16. The method of claim 12 further comprising the step of moving said object forward or backward by pushing or pulling said toggle with said prime mover.

17. A method for lifting and rotating objects, comprising the steps of:

a) attaching a toggle pivotally to a prime mover;

b) inserting said toggle into an object through an opening using said prime mover, said toggle being in a vertical position;

c) placing said toggle in a horizontal position across said opening by activating a solenoid to pull a bar;

d) lifting said object by lifting said toggle using said prime mover;

e) rotating said object to any desired position and maintaining the object in said desired position by pushing or pulling a piston with a hydraulic cylinder;

f) lowering said toggle into said object using said prime mover after said lifting step is completed so that said toggle assumes a vertical position inside said object; and

g) removing said toggle from said object through said opening using said prime mover.

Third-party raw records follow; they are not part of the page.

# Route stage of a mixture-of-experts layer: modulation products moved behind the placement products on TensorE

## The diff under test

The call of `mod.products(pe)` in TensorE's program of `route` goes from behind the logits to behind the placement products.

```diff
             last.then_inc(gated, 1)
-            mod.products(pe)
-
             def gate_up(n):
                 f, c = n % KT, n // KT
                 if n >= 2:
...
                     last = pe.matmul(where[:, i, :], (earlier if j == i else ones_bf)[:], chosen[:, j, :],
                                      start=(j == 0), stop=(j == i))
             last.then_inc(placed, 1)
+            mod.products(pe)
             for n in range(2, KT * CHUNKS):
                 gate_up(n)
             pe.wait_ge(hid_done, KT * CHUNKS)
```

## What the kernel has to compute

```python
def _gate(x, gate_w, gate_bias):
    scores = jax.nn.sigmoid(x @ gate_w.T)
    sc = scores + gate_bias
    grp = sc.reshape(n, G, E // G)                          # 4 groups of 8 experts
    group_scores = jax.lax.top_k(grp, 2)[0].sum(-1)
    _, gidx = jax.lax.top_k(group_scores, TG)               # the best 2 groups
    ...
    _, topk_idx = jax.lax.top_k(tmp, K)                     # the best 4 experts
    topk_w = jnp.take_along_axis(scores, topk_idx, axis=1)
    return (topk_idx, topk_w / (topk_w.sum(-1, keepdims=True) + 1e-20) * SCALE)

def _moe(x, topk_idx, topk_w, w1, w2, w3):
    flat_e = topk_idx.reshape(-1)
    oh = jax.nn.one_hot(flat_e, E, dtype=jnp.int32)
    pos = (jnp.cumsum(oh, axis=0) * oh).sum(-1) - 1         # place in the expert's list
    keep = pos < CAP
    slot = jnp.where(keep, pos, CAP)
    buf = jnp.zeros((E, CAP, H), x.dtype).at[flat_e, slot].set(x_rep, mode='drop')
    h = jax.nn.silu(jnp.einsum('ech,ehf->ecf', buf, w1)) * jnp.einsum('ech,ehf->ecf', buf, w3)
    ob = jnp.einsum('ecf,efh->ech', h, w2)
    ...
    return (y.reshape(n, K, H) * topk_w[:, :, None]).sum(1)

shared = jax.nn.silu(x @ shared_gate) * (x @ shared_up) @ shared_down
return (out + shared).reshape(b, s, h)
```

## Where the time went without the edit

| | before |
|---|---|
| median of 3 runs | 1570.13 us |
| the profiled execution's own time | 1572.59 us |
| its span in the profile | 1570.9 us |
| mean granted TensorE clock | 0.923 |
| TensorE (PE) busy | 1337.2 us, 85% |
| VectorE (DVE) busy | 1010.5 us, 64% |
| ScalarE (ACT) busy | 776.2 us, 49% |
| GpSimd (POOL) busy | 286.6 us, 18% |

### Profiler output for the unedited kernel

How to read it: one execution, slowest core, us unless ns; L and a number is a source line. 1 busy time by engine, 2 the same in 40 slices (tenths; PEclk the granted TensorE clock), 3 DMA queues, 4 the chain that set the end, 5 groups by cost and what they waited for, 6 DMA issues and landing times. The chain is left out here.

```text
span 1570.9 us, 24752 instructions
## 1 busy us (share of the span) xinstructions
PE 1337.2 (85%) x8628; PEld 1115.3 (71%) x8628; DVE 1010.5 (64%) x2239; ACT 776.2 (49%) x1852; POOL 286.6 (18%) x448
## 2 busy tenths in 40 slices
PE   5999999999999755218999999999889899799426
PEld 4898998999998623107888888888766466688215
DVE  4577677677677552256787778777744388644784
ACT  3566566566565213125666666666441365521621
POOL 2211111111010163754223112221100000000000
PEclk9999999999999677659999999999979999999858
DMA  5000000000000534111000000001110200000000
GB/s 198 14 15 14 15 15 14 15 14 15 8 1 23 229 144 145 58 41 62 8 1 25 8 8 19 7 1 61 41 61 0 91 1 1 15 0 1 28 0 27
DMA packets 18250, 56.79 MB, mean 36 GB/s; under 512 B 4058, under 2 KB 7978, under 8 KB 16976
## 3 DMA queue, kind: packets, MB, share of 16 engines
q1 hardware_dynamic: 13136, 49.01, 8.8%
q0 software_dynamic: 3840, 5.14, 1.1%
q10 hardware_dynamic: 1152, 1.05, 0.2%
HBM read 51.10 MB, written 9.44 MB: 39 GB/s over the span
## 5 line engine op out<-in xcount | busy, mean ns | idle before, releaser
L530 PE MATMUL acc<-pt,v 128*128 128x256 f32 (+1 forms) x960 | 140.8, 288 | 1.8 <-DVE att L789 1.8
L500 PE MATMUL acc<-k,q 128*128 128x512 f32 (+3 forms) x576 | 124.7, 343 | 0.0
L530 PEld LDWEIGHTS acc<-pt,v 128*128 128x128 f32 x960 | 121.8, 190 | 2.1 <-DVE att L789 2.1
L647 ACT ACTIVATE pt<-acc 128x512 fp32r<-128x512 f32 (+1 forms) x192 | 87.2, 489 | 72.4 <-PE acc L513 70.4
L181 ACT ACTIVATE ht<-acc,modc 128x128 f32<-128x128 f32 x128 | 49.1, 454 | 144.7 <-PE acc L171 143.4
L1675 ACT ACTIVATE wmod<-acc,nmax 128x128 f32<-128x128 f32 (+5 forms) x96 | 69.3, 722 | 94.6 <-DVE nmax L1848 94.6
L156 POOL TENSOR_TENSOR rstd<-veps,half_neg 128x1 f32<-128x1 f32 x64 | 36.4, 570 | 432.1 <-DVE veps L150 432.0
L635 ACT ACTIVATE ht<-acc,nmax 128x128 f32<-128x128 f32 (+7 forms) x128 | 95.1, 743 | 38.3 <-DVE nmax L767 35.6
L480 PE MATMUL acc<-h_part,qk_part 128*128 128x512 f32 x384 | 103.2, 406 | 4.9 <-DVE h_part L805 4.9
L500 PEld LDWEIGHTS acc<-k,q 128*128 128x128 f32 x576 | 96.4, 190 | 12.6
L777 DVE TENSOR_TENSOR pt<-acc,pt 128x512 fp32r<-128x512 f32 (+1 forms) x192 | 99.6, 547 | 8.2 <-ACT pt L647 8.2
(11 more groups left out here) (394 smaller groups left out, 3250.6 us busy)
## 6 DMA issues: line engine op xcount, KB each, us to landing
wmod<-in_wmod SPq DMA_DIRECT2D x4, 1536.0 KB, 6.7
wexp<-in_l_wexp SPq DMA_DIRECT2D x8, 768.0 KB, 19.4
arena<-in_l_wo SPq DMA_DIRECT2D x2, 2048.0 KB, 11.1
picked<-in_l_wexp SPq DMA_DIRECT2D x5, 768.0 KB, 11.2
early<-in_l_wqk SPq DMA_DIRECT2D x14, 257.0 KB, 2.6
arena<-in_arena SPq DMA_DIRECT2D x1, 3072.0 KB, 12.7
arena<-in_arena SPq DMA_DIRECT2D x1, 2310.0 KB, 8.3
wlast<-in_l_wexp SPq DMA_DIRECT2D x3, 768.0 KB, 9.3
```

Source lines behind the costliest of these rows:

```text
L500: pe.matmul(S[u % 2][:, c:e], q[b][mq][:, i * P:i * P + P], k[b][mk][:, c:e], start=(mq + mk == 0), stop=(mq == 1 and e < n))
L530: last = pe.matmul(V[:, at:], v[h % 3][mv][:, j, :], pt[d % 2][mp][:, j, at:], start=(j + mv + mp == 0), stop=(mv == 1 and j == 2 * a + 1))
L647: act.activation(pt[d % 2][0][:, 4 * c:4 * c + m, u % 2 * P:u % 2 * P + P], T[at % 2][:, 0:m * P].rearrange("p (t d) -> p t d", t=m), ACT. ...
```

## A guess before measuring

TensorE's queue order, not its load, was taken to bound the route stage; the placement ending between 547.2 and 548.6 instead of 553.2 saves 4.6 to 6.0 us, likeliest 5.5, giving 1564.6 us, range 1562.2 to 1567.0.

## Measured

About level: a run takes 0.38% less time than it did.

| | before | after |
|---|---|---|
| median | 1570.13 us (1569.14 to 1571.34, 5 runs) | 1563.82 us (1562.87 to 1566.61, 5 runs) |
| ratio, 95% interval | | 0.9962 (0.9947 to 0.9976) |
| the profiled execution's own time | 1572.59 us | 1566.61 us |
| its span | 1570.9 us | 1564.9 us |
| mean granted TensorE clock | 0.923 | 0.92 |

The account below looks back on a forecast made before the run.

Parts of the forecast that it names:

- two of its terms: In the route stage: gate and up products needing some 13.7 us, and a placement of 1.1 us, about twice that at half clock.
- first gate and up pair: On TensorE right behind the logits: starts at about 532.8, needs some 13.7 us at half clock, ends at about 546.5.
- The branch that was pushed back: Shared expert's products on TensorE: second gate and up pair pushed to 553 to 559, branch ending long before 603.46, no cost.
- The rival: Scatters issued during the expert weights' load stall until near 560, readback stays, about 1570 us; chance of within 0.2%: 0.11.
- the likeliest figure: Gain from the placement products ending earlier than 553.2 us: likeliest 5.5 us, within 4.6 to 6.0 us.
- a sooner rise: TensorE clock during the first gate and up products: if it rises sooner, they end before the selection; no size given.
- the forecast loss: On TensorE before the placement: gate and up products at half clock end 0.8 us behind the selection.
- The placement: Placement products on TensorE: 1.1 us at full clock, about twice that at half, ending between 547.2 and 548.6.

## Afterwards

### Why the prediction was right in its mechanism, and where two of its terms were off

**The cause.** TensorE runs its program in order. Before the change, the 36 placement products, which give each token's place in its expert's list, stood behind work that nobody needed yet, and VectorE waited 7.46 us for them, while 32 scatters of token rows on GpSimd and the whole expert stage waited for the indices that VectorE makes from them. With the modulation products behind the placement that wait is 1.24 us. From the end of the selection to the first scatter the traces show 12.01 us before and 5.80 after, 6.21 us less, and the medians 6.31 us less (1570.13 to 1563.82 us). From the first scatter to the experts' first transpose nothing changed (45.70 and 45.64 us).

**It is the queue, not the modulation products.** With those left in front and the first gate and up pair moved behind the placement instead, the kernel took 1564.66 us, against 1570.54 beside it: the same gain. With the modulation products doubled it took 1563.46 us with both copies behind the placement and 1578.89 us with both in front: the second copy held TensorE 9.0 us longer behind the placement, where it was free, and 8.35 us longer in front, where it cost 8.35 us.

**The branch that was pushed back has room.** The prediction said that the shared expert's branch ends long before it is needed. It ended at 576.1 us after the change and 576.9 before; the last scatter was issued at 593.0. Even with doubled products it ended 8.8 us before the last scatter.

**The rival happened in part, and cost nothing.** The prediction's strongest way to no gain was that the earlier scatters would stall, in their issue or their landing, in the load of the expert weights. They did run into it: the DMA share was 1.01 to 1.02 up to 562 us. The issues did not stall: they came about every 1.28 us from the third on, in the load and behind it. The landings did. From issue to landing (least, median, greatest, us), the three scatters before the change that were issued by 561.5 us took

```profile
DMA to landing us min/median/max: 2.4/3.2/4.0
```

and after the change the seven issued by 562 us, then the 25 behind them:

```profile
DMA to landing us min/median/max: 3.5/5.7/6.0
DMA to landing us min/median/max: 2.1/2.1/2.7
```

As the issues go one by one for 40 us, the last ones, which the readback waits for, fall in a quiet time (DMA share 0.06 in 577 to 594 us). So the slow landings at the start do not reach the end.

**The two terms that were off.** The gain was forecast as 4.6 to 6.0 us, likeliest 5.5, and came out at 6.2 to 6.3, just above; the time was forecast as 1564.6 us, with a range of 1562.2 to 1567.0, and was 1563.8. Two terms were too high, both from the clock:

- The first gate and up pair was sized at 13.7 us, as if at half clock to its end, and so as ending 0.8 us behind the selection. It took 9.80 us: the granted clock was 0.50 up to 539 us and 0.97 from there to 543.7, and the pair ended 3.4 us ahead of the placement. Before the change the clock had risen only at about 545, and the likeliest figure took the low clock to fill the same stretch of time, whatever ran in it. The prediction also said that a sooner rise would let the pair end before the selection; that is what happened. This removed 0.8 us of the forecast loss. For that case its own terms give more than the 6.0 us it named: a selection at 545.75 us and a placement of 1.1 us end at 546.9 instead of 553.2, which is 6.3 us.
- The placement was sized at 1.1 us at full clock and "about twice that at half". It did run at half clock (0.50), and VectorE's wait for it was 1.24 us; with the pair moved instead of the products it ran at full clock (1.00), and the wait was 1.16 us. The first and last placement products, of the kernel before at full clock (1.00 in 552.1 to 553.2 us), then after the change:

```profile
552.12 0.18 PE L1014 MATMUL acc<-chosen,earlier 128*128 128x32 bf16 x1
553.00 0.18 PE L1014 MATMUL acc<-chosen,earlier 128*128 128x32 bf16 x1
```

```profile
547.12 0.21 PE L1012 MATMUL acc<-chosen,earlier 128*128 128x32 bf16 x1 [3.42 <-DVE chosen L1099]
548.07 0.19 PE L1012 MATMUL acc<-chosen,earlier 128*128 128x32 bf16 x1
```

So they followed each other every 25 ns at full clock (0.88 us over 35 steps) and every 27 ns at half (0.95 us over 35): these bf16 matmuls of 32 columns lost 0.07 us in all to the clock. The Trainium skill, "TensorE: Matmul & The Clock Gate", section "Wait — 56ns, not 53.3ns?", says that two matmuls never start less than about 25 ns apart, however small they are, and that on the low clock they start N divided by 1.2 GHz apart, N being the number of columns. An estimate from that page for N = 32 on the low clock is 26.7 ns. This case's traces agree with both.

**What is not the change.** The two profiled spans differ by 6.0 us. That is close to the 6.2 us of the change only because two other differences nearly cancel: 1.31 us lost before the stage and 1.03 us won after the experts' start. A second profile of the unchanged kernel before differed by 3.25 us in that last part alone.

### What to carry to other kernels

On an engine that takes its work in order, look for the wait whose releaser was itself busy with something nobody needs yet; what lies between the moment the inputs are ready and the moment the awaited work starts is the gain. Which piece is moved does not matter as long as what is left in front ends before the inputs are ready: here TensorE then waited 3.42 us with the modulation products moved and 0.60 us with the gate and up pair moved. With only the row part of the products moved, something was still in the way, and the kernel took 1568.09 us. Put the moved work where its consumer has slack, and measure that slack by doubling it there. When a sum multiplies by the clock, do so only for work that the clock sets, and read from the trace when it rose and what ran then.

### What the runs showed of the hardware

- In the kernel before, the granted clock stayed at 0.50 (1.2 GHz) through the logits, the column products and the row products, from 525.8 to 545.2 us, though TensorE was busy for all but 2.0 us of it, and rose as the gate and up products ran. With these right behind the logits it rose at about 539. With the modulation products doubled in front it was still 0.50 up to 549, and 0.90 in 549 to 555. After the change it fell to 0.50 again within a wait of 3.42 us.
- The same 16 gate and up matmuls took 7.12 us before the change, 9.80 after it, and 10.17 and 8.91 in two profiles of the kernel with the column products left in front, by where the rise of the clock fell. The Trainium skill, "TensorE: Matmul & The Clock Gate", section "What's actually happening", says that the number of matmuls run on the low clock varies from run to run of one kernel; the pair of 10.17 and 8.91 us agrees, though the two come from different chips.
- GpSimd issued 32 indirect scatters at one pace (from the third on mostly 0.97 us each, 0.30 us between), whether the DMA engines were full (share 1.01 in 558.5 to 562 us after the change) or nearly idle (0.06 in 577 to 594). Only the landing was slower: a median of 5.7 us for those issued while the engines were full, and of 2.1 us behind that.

18. The method of claim 17 further comprising the step of moving said object forward or backward by pushing or pulling said toggle using said prime mover.

19. The method of claim 17 further comprising the step of providing power to said solenoid and to said hydraulic cylinder from said prime mover.

20. The method of claim 17 wherein steps b through g are performed by a single user operating entirely within said prime mover without the help of an additional worker.